Michael McMahon
Here are examples of programs I use on the Mac to help create a creative and safe environment for the kids.
I use the Terminal often on Mac as it is a UNIX system. Mac uses outdated terminal commands before GPL v3 I think. Many of the common gnu tools are there. Homebrew (a port system) automates the download and build process of common open source software. The software available to homebrew is limited, but includes some favorites such as minetest and wget.
Here is a command to copy the contents of a file with admin rights as a limited user:
su adminnamehere -c sudo\ cp\ /Users/adminnamehere/HOSTSFmac.txt\ /etc/hosts
su adminnamehere -c sudo\ cp\ /Users/adminnamehere/HOSTSMTWRmac.txt\ /etc/hosts
Another su example using ls to explore system directories that require root:
su adminnamehere -c ls\ /Users/adminnamehere
Notice that the escape \ character is required before spaces. Also, note that the admin password is required twice (once for su and once for sudo).
This command locks the dock:
defaults write com.apple.dock contents-immutable -bool true && killall Dock
This command unlocks the dock:
defaults write com.apple.dock contents-immutable -bool false && killall Dock
This command displays the calendar for the year:
cal 2016
This command finds the IP address of a webpage and checks connectivity:
ping www.google.com
This command lists the IP addresses of the computer:
ifconfig | grep inet
This command lists the usernames:
ls /Users
This command backup minetest worlds. Incredibly useful against "griefer" culture:
mkdir -p ~/Documents/BAK/minetest/$(date +%Y-%m-%d) && cp -R ~/Library/Application\ Support/minetest/worlds/ ~/Documents/BAK/minetest/$(date +%Y-%m-%d)/
Same concept for that other one
mkdir -p ~/Documents/BAK/minecraft/$(date +%Y-%m-%d) && cp -R ~/Library/Application\ Support/minecraft/saves/ ~/Documents/BAK/minecraft/$(date +%Y-%m-%d)/
Python shell
python
Edit text
vi textfile.txt
nano textfile.txt
Compile C
gcc textfile.c
Send words out of the speakers:
say hello
Other available, useful programs include ssh, rsync, ls, cd, cat, cp, mv, rm, su, sudo, passwd, less, grep, ifconfig, vi, vim, nano, zip, unzip, gzip, bzip2, tar, base64, curl, uname, svn, head, tail, sqlite3, sort, git, gcc, sed, awk, file, expect, ruby, rails, python, php, perl, col, cal, calendar, mkdir, say, visudo, traceroute, chroot, chown, whatis, whereis, which, whoami, pwd, uptime, users, etc.

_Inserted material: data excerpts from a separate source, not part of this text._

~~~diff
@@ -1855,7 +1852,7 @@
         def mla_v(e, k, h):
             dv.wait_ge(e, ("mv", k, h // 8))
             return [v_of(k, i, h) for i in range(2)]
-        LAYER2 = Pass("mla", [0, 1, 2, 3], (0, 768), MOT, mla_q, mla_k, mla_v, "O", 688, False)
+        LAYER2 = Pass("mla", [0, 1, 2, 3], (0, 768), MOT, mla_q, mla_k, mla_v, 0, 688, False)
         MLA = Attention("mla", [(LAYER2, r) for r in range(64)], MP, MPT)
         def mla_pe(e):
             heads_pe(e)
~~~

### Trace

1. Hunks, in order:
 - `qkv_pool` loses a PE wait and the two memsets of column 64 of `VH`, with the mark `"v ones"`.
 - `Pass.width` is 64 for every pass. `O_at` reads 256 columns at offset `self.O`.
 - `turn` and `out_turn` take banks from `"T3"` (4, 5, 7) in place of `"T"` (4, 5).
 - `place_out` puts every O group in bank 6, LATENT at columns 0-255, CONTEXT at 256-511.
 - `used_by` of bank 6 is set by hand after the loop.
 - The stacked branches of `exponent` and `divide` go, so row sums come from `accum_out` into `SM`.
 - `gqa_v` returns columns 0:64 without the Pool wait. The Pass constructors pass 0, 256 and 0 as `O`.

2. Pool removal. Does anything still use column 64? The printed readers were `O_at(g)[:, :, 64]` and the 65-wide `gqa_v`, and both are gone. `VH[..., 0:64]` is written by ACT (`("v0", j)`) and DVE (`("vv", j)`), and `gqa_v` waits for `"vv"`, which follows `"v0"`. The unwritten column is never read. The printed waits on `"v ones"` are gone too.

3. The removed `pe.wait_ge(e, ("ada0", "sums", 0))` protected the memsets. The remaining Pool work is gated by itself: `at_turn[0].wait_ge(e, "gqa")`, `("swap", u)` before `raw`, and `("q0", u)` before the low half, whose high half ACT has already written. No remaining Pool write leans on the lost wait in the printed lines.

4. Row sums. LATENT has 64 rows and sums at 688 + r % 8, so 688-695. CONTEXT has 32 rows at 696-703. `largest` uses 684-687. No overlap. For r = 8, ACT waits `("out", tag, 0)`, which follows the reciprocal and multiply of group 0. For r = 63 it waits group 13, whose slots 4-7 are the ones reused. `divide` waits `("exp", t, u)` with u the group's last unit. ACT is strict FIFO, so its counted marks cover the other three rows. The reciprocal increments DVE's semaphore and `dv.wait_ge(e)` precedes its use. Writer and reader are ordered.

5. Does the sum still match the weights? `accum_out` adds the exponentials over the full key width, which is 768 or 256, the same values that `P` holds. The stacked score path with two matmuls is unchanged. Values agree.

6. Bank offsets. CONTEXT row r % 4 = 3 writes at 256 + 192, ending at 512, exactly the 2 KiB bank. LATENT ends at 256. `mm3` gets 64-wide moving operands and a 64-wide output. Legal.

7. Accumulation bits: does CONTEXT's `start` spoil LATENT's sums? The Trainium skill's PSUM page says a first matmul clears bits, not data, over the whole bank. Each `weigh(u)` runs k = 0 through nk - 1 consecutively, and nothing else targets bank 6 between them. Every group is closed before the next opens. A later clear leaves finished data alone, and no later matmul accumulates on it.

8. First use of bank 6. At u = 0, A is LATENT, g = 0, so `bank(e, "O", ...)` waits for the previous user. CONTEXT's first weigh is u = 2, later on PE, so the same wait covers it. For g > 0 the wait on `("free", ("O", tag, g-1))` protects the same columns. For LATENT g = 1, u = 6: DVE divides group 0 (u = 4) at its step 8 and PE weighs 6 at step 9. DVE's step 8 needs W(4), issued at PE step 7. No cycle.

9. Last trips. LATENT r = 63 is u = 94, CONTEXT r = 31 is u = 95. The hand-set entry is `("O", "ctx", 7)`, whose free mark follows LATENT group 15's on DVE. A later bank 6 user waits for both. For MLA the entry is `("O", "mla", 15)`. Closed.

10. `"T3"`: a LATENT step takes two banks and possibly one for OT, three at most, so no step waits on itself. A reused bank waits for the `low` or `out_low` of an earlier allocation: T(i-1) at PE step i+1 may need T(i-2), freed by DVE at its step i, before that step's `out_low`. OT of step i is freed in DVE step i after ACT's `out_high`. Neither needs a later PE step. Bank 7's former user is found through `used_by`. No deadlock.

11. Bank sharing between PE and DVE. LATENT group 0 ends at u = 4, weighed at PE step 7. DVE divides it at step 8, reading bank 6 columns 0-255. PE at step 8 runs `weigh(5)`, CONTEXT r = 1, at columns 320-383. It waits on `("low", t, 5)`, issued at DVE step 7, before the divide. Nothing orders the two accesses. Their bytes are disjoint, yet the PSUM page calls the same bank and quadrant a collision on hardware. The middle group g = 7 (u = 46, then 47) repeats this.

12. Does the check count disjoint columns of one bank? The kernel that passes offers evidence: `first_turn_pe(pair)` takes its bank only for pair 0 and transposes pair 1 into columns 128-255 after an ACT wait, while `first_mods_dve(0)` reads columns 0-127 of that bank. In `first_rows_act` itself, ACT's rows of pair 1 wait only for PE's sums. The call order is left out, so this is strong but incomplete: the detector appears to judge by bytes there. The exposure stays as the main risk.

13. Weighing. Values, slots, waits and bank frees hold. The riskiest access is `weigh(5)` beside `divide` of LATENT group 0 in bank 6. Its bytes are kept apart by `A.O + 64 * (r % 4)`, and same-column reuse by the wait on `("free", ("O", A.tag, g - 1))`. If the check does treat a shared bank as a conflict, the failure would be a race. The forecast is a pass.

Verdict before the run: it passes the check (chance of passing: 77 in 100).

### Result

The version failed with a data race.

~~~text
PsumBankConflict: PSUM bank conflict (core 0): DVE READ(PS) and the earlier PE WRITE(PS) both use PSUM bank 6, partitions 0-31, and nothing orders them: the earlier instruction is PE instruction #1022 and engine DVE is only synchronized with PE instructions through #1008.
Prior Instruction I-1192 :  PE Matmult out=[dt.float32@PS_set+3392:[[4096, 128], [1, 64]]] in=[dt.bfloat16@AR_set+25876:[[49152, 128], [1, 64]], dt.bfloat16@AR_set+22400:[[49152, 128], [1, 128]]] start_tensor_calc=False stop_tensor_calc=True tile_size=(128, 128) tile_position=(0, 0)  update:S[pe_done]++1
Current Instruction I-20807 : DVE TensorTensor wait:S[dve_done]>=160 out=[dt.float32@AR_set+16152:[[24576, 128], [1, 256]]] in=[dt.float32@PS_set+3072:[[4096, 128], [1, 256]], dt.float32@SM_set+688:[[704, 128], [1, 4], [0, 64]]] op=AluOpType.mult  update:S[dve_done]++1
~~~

To list most of the available programs that are not included in the /Applications folder, run this command
ls /usr/bin && ls /usr/sbin
An 8GB USB drive must be titled Untitled and formatted as Mac OS Extended (Journaled) using Disk Utility.

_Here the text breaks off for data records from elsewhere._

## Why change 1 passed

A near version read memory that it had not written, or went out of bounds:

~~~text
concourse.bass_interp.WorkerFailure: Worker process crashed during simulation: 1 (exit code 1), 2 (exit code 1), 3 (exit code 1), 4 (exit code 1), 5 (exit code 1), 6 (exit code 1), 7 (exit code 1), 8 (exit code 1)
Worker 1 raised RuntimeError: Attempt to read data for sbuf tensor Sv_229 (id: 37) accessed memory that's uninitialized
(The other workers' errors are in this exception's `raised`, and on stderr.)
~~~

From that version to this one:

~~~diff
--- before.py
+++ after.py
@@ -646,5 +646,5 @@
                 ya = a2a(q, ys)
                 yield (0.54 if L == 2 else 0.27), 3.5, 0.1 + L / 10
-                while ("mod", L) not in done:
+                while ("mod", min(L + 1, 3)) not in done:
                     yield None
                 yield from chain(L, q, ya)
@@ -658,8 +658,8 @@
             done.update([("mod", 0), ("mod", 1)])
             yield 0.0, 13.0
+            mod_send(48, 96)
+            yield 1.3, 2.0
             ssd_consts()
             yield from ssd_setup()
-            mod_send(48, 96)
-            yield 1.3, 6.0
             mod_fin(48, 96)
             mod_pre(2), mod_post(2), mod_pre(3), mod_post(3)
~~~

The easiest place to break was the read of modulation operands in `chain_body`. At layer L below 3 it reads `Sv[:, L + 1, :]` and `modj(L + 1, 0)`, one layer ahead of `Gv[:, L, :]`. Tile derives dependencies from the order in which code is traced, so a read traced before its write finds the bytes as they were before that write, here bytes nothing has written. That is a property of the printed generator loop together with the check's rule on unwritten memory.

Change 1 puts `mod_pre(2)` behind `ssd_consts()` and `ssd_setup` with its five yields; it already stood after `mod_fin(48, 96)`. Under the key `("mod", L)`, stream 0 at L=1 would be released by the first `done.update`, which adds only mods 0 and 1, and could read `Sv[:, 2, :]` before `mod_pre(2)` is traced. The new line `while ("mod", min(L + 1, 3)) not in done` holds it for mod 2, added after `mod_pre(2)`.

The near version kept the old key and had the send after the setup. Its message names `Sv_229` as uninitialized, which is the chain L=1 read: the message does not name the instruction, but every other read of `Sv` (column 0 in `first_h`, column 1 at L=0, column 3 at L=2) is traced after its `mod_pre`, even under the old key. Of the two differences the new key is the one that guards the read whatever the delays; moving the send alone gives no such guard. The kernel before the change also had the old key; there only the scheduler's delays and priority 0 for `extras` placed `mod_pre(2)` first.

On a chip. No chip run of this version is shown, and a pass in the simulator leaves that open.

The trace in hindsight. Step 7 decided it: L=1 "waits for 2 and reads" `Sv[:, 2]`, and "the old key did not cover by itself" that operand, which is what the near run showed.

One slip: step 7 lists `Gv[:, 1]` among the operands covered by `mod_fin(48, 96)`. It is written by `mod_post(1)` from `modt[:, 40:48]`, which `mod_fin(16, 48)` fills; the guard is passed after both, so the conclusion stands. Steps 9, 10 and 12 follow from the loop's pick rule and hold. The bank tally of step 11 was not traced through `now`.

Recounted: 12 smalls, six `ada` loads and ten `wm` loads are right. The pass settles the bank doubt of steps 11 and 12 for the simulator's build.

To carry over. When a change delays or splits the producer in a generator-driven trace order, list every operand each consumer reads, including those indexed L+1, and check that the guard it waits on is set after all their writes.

sudo /Applications/Install\ OS\ X\ Mavericks.app/Contents/Resources/createinstallmedia --volume /Volumes/Untitled --applicationpath /Applications/Install\ OS\ X\ Mavericks.app --nointeraction
Hold the alt or option key to boot from the USB
Hold Command-S
wget -nc -r --no-http-keep-alive http://download.folder/here
ssh pi@ipaddressofpi
scp /Directory/path/of/file.zip pi@ipaddressofpi:/home/pi
/opt/puppetlabs/puppet/bin/puppet
SketchUp starts in a window without the standard red button to exit. This can prevent a shutdown.